Dependence of optimal parameters on weighting of the encoding error and the metabolic cost and analysis of mean ratio of I-I to E-I connectivity by varying the number of E neurons.

(A) Optimal set of time constants of E and I neurons for different weightings between the error and the cost when computing the loss. Optimal time constants show little dependency on this weighting. (B) Top: Optimal metabolic constant as a function of the weighting of the average loss of E and I cell type. Bottom: Same as on top, as a function of the weighting between the error and the cost. Black triangles mark weightings that are typically used to estimate optimal model efficiency. (C) Same as in B, as a function of noise strength. (D) Same as in B, as a function of the optimal ratio of I-I to E-I connectivity. This analysis was performed by varying the number of I neurons while the number of E neurons stays fixed. (E) Top: Encoding error (RMSE) of the E (red) and I (blue) estimates as a function of mean I-I to E-I connectivity. The ratio was varied by changing the number of E neurons and keeping the number of I neurons fixed at a value specified in Table 1. Bottom: Same as on top, showing the normalized cost and average loss. (F) Same as in E, showing, the average firing rate (top), and average coefficient of variation (bottom) in E and I cell type. (G) Same as in E, showing the average imbalance and instantaneous balance of synaptic currents in E and I neurons. (H) Same as in D, for the optimal ratio measured by varying the number of E neurons. All results were computed in 100 trials of duration of 1 second for each trial. For other parameters, see Table 1. This figure is related to Fig. 7 in the main paper.
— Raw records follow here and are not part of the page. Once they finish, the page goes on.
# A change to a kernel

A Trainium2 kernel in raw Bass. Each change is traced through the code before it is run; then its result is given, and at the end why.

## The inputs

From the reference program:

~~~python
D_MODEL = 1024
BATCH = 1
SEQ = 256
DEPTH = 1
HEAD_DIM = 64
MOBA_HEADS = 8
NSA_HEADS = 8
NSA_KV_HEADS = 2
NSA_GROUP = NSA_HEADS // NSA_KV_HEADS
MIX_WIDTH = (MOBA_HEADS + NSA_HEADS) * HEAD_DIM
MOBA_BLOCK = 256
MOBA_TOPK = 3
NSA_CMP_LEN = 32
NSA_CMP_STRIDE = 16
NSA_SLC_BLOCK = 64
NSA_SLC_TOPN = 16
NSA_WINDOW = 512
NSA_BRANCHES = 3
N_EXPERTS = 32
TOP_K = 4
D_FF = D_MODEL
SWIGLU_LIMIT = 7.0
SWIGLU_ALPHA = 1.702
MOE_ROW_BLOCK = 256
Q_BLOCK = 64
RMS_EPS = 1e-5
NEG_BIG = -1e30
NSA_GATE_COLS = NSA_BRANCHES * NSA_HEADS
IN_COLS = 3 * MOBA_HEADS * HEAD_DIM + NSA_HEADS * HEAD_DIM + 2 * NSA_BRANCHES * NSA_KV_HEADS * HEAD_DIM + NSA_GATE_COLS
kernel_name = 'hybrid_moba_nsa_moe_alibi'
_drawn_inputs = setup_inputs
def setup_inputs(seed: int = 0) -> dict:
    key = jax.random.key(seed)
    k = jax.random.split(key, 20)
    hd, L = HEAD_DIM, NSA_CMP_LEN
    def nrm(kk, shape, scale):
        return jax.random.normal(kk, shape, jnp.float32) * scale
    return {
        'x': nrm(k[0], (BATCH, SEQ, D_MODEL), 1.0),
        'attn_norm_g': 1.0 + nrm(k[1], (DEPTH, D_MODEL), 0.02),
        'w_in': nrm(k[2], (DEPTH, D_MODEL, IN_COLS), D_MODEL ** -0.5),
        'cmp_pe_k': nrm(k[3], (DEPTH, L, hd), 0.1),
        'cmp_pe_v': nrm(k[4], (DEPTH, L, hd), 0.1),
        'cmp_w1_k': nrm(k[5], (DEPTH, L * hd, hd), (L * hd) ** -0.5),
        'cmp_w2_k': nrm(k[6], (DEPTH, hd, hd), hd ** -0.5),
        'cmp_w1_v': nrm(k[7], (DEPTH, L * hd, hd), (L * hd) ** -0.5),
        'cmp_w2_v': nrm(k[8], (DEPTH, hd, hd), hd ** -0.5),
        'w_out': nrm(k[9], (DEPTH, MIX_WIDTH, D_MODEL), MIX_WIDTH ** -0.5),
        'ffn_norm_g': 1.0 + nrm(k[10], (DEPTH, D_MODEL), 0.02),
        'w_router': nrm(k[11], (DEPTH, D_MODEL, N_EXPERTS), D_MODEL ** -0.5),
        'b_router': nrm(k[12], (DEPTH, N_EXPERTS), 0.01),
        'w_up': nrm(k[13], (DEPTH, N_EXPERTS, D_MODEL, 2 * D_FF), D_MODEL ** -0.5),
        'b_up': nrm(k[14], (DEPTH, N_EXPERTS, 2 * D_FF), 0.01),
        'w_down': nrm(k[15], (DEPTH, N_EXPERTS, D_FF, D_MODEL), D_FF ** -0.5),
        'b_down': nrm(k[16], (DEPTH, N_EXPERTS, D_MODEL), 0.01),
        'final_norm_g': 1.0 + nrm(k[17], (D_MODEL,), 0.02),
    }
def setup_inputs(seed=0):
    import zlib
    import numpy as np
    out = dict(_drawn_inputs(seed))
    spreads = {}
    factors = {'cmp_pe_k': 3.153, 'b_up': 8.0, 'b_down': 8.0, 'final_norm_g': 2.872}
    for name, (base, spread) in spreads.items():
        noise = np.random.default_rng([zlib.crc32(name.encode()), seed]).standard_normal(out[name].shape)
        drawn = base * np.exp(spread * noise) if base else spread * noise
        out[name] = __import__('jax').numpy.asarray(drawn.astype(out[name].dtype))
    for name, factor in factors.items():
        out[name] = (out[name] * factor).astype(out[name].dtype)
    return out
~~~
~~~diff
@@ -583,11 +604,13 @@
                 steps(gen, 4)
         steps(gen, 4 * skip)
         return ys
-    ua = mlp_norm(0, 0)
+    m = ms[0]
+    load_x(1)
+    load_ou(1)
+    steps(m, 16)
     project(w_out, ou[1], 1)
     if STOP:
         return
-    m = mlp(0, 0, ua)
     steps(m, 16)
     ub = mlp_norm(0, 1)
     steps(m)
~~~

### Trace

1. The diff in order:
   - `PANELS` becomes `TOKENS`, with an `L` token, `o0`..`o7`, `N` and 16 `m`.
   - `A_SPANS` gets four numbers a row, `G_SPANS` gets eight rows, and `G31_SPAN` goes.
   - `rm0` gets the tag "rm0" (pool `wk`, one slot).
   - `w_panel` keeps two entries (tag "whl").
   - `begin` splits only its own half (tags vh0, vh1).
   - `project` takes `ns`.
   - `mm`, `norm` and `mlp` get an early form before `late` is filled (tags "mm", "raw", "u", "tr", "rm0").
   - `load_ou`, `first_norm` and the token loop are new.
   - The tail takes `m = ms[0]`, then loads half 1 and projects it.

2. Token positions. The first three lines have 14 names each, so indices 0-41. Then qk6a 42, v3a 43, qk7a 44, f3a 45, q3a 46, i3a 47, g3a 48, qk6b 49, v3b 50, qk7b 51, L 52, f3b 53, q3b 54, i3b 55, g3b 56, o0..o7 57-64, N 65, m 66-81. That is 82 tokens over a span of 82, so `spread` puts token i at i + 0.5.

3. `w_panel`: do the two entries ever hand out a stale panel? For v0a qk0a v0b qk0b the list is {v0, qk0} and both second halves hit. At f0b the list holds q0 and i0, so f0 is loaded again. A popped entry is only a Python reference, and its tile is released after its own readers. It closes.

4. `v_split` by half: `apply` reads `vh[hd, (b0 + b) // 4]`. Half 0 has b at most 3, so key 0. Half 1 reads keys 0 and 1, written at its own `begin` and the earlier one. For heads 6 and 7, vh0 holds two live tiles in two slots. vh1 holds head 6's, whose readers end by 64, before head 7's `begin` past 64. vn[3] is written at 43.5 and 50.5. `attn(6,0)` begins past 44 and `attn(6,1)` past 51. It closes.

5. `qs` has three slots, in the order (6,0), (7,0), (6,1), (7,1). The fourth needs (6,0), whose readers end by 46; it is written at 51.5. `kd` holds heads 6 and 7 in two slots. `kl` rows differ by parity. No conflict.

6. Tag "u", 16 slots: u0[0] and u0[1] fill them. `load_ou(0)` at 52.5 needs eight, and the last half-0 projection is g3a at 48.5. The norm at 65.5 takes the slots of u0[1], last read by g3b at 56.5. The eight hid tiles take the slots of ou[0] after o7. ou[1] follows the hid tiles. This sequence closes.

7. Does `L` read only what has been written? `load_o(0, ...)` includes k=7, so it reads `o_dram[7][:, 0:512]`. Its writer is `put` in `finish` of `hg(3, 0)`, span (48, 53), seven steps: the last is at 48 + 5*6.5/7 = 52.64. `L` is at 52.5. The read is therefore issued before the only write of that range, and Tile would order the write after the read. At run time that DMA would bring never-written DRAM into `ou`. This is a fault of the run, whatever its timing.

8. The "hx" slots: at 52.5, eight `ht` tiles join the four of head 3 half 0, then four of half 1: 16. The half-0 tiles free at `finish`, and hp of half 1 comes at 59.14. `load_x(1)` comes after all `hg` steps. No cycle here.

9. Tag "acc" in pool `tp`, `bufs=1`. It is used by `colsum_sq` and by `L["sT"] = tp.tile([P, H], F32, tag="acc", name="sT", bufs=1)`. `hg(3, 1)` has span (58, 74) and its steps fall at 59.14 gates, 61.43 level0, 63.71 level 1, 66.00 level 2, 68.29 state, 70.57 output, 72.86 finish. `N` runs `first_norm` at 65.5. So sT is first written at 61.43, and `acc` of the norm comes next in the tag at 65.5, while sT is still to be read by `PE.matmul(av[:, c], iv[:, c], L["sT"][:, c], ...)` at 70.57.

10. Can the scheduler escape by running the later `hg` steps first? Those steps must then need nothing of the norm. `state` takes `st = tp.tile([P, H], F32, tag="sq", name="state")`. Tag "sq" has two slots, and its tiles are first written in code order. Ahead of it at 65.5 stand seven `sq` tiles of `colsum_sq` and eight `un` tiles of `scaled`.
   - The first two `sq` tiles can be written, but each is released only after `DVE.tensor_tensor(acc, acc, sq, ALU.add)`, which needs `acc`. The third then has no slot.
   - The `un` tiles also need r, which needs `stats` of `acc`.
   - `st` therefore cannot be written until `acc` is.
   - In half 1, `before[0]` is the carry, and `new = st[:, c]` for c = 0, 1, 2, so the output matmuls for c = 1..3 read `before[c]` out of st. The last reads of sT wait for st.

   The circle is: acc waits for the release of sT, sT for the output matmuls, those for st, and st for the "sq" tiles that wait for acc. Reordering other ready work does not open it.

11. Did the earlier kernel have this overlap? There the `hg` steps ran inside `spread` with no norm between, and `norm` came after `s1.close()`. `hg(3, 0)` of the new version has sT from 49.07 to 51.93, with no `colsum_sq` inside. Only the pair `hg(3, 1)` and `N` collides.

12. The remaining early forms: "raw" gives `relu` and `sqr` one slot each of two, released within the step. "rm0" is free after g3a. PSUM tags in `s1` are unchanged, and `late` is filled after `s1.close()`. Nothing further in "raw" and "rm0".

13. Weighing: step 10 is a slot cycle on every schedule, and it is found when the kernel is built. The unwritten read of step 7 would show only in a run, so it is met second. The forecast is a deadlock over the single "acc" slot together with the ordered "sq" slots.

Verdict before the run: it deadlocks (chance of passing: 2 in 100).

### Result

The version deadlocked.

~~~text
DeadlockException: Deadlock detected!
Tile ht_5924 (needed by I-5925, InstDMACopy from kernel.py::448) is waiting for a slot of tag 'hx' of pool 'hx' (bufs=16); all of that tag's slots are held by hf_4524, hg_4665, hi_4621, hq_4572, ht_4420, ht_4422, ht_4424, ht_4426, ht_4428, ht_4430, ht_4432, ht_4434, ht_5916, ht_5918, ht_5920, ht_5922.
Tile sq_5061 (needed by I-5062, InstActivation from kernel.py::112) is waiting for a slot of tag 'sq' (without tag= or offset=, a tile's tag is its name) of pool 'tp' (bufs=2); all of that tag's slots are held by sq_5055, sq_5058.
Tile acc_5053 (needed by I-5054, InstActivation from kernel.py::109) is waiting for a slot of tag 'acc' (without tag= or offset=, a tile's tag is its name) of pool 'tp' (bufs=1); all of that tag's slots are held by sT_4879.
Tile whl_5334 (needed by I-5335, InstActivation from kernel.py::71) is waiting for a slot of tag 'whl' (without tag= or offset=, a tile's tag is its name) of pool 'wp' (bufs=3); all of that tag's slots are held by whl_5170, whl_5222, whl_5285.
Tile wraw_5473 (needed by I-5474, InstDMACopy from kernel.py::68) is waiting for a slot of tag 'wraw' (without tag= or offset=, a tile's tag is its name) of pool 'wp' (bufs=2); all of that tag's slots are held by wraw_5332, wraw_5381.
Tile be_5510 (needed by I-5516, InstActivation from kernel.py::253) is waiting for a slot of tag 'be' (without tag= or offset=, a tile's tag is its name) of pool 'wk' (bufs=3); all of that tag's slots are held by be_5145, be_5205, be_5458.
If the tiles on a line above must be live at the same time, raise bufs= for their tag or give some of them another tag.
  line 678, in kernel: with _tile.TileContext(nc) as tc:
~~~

Effect of stimulus properties on efficient neural coding and dynamics.

(A) Average firing rate (top), and average coefficient of variation (bottom) in E and I cell type, as a function of the time constant of the stimulus features τs. All stimulus features have the same time constant. (B) Average imbalance (top) and instantaneous balance (bottom) as a function of the time constant of stimuli τs. (C) Top: RMSE of E (red) and I (blue) estimates as a function of the time constant of the targets τx. All targets have the same time constant. Middle: Metabolic cost in the E and I population. Bottom: Average loss in the E and I population. Black arrow indicates the minimum loss and therefore the optimal time constant. (D-E) Same as in A-B, as a function of the time constant of the targets τx. (F-G) Same as in A-B, as a function of the number of encoded variables M.

All results were computed in 100 trials of duration of 1 second. For parameters, see Table 1. This figure is related to Fig. 8 in the main paper.